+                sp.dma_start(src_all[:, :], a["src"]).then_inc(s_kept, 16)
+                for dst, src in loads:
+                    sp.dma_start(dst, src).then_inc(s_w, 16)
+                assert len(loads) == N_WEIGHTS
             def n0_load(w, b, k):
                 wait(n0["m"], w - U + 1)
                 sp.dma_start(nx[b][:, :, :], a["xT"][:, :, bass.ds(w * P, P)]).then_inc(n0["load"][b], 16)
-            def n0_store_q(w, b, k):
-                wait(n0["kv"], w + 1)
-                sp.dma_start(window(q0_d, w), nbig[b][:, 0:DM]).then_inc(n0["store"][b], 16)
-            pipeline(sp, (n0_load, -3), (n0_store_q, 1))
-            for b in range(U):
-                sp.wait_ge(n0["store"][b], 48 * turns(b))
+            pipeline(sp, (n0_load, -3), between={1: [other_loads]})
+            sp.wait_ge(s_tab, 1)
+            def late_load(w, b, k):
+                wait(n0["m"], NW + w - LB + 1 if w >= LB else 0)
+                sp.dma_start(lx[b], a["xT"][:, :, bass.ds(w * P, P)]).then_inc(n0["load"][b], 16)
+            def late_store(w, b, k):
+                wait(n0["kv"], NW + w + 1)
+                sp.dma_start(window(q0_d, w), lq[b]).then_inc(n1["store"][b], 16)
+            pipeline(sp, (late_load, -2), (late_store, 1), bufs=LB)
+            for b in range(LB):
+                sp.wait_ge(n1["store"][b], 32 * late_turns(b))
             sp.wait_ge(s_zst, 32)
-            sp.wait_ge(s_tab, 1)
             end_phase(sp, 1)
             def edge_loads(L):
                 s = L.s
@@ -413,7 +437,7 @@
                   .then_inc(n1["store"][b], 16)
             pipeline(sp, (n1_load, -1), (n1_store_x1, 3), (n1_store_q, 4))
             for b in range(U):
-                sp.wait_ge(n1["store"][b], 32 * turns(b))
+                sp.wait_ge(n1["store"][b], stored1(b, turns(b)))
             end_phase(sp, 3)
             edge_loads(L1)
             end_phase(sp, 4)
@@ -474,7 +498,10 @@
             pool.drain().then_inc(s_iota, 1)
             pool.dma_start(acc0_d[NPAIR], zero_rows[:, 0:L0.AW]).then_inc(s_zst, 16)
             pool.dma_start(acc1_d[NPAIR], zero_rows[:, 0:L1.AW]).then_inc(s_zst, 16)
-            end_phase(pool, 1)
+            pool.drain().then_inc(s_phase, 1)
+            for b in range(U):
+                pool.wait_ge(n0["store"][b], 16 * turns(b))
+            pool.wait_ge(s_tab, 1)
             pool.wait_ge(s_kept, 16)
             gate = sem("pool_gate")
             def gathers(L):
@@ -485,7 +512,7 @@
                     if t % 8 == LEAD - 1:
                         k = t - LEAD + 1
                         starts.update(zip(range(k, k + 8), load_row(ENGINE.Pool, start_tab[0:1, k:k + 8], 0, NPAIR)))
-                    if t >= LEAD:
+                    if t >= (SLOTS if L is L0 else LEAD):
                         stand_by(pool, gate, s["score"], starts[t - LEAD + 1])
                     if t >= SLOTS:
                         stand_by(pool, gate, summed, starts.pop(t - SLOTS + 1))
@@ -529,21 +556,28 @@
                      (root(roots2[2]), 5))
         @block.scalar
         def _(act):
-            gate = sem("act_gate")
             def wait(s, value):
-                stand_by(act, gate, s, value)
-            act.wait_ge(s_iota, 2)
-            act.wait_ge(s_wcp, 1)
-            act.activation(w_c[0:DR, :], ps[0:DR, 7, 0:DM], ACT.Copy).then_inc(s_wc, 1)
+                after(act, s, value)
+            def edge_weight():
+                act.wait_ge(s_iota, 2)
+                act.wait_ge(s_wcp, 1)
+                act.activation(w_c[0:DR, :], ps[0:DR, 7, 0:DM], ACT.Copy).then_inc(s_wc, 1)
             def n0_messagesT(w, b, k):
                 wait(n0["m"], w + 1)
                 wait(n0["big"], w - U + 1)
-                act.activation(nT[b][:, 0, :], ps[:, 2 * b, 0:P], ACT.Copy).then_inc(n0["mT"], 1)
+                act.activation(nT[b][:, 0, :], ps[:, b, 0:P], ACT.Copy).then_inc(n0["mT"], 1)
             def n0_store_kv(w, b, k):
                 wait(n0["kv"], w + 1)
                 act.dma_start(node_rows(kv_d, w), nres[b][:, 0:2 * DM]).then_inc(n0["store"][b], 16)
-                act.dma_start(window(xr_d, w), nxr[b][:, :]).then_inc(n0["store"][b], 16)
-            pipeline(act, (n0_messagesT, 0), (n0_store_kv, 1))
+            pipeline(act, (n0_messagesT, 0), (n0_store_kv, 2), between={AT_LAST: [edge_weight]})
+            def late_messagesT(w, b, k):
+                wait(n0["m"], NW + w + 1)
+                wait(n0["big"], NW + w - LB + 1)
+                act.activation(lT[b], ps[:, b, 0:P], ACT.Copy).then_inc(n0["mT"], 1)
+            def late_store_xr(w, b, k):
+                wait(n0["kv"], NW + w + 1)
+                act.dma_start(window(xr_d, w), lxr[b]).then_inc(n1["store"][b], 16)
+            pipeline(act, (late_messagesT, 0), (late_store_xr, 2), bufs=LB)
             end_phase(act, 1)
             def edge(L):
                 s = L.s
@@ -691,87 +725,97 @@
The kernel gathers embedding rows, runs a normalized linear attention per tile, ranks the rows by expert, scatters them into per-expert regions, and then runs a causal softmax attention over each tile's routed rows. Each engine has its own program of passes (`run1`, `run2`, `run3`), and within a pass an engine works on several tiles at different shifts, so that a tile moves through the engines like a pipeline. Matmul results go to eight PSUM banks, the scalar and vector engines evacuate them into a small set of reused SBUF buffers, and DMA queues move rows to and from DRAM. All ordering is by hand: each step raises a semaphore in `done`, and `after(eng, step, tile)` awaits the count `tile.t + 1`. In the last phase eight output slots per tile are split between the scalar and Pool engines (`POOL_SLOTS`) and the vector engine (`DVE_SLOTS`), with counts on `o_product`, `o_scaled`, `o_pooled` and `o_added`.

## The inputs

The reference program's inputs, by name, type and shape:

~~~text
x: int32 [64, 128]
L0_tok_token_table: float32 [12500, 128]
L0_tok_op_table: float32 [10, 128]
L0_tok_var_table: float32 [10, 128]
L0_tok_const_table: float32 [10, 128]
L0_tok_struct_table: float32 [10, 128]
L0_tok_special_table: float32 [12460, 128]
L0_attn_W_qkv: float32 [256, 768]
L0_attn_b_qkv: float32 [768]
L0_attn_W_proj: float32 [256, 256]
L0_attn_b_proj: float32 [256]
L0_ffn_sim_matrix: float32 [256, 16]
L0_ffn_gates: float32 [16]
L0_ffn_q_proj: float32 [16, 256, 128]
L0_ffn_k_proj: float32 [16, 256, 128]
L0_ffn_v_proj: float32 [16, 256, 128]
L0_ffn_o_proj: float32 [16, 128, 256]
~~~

* * *

• _HOW TO COMPLETE THIS TASK_
In the entries above, which lines hold the word "window"? Copy them out.

• _TASK OUTPUT_
-                sp.dma_start(window(q0_d, w), nbig[b][:, 0:DM]).then_inc(n0["store"][b], 16)
+                sp.dma_start(window(q0_d, w), lq[b]).then_inc(n1["store"][b], 16)
-                act.dma_start(window(xr_d, w), nxr[b][:, :]).then_inc(n0["store"][b], 16)
+                act.dma_start(window(xr_d, w), lxr[b]).then_inc(n1["store"][b], 16)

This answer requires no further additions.